I saw Disorder on Friday along with Louder Than Bombs.
Saturday was The Danish Girl and Legend.
Matthias Schonaerts was in both Disorder and The Danish Girl. He was the principal actor in Disorder along with Diane Kruger. It is a French film, and the director was there. It was a good thriller. The director said Matthias worked on about 3 hours of sleep for it, and for the physical stuff (fighting) he was very intense. He scared the crew. And he broke one of the stunt man’s nose. The movie itself is more traditional soldier back from war having PTSD issues is on security detail for a high dollar man and his wife and child. Husband leaves town under strange circumstances and security soldier needs to protect the family. The mayhem ensues.
Louder than Bombs was a very good family drama with Gabriel Byrne and Jesse Eisenberg. A family with Husband, Wife, and two boys. They have horrible communication skills and never seem to say what they are really feeling. All of them. It was well done and I am glad I saw it. Mom was a world renowned photographer, but then dies. There are flashbacks that show how the same facts can be perceived differently. This movie shows real life examples of (mostly male) behaviour of not saying and expressing how you are really feeling.
Danish Girl was long as my colleague pointed out who had seen it earlier, but I enjoyed it. The real find here is the performance of Alicia Vikander as the Wife who is excellent and shows tremendous range for someone who is experiencing something no one ever else has before this. I would think that this is Oscar worthy. Eddie Redmayne is good of course, but there are longer than required scenes as he struggles with who he is, and takes on this split personality.
Finally Legend was overall a disappointment. Tom Hardy is very good, but the East End London accent was hard to pick up, especially with the more psychotic brother Ronny. There were some funny scenes here, but it dragged and I could feel the time more. The Krays were certainly interesting personalities, but I think that the more remarkable aspect of the time was how inept the police and the legal system were here.
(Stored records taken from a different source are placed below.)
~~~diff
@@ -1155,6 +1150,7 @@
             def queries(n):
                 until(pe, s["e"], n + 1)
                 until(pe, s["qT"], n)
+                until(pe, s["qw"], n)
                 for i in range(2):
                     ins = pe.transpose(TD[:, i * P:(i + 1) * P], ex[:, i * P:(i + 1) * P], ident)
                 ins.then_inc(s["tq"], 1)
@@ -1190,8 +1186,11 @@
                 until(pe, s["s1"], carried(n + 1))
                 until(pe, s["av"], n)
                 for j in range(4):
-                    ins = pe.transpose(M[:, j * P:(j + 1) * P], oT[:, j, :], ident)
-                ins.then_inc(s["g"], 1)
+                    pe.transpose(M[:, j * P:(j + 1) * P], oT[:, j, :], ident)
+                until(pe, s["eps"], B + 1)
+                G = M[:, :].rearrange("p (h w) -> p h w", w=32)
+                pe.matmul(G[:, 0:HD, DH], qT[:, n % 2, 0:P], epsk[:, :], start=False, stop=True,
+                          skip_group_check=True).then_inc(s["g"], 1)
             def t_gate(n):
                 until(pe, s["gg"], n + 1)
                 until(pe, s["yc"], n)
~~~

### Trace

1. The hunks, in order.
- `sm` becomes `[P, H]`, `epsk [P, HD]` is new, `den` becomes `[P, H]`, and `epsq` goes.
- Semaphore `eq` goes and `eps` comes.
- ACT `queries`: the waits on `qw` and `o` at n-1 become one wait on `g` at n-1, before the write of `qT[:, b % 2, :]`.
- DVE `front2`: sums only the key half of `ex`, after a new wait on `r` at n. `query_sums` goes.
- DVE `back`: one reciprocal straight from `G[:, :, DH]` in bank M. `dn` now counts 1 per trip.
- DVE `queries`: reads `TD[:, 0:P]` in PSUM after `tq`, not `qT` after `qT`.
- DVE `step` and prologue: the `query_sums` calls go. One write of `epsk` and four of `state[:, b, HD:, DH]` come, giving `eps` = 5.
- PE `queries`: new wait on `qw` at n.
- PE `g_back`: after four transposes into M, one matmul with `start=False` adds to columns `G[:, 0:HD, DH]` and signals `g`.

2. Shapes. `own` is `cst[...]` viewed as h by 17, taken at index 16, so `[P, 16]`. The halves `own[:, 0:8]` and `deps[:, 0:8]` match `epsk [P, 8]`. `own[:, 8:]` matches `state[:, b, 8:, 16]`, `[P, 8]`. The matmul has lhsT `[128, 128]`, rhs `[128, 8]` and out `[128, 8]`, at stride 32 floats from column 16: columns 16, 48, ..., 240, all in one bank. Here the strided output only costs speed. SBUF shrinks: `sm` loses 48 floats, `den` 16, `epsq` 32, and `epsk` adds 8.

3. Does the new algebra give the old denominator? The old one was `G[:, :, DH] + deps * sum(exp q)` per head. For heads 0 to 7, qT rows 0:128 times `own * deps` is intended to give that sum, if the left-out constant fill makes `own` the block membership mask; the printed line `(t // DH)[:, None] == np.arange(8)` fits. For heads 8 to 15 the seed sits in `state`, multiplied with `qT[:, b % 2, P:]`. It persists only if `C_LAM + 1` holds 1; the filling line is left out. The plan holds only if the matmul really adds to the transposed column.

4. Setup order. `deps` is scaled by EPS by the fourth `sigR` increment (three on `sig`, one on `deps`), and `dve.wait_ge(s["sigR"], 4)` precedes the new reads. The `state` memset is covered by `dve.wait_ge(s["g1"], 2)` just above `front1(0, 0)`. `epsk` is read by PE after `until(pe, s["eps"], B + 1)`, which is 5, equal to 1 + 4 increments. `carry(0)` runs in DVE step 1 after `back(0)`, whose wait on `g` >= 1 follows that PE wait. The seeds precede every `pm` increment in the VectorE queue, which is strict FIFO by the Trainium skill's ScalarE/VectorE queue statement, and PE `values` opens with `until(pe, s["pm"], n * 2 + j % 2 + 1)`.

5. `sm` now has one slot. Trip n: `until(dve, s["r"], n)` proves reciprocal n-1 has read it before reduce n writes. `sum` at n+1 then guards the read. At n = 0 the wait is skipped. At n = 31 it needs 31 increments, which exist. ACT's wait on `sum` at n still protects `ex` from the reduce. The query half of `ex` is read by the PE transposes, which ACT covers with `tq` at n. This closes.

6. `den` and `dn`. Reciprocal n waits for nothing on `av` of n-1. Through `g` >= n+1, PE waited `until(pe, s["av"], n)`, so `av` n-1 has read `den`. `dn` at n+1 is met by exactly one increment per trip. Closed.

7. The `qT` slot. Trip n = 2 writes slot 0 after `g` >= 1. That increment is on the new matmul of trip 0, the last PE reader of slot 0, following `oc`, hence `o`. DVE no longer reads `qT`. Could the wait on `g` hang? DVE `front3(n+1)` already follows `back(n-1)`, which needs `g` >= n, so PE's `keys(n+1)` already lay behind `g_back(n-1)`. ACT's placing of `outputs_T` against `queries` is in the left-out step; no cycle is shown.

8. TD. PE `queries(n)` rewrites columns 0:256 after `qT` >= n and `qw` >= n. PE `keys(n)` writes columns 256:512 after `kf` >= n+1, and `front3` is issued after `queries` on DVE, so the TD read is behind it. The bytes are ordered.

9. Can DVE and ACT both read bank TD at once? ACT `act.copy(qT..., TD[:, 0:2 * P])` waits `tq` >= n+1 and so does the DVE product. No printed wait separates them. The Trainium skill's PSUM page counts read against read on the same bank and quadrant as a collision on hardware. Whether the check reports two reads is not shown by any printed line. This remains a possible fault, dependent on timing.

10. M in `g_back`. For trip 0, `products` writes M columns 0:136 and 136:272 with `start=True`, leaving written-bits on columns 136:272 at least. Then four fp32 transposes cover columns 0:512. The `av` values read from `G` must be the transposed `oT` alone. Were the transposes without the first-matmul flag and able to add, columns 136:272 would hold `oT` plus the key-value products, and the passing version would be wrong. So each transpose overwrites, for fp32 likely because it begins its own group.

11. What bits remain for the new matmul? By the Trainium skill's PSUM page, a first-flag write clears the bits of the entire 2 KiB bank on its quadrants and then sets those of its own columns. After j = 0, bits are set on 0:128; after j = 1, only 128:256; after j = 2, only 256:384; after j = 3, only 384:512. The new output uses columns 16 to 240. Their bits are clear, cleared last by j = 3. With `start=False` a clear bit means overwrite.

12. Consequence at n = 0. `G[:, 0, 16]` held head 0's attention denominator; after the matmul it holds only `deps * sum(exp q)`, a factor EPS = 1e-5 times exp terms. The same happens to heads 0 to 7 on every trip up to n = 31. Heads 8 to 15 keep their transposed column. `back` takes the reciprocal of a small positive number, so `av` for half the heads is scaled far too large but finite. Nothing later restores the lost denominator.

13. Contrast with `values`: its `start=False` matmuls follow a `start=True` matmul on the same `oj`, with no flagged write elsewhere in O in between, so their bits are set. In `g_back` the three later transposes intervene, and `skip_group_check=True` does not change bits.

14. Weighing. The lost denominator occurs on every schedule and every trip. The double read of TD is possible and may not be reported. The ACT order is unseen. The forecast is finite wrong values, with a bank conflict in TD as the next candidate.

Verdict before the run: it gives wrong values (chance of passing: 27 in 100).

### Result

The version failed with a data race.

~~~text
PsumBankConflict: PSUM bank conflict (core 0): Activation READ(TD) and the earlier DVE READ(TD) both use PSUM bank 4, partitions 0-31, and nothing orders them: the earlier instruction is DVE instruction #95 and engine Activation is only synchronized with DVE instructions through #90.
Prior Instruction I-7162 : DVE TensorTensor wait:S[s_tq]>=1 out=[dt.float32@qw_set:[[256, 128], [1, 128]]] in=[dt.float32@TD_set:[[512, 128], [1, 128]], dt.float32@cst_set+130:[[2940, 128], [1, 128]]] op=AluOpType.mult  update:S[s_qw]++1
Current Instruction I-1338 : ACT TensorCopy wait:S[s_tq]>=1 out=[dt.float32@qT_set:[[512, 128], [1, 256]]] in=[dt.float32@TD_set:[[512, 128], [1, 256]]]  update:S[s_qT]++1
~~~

These two end up in prison and do their time but go right back to doing what they were doing once they are out. It’s like a little vacation – although Reg had a harder prison life than Ronnie. They were a unique pair those two.
Monday night it was the French film Evolution.
This film reminded me of the earlier TIFF film for me Under the Skin with Scarlett Johansson (reviewed earlier in time but later here). These two films could be bookends to one another. You see one bad, inexplicable film, and then follow it up by yet another bad and inexplicable film. It raises more questions than it answers. Logic has to park itself at the side and have a Starbucks while you are suppose to “feel” the images here. There is a point for me, anyway, where logic simply breaks down and the structure falls onto itself (or implodes).
In short, Evolution has a stark volcanic island with opening sequences of sea life and ocean from below. The music borrows in feel from Under the Skin. In the story, (STORY!!), there are young women who dress uniformly and mind young boys (all around 12-13yo is my guess). They live in empty rooms and eat disgusting worm-like green glop. The boys are told to drink their “medicine” since they are in a “dangerous” period of development. The boy who is the focus of the film, is also the best part in it. He is inquisitive and draws and pushes the boundaries of his life of routine. Something is amiss and he feels it. So he explores and finds out some strange behaviour. Then there is a hospital setting with the women dressed in nurses outfifts and utilizing needles and scalpels far more than should be shown on film. In short these boys are being used for a bizarre experiment where the ultimate end for them is not pleasant; but to what end?! What is being evolved? Does evolution imply “better” or a move towards increased adaptability with the environment?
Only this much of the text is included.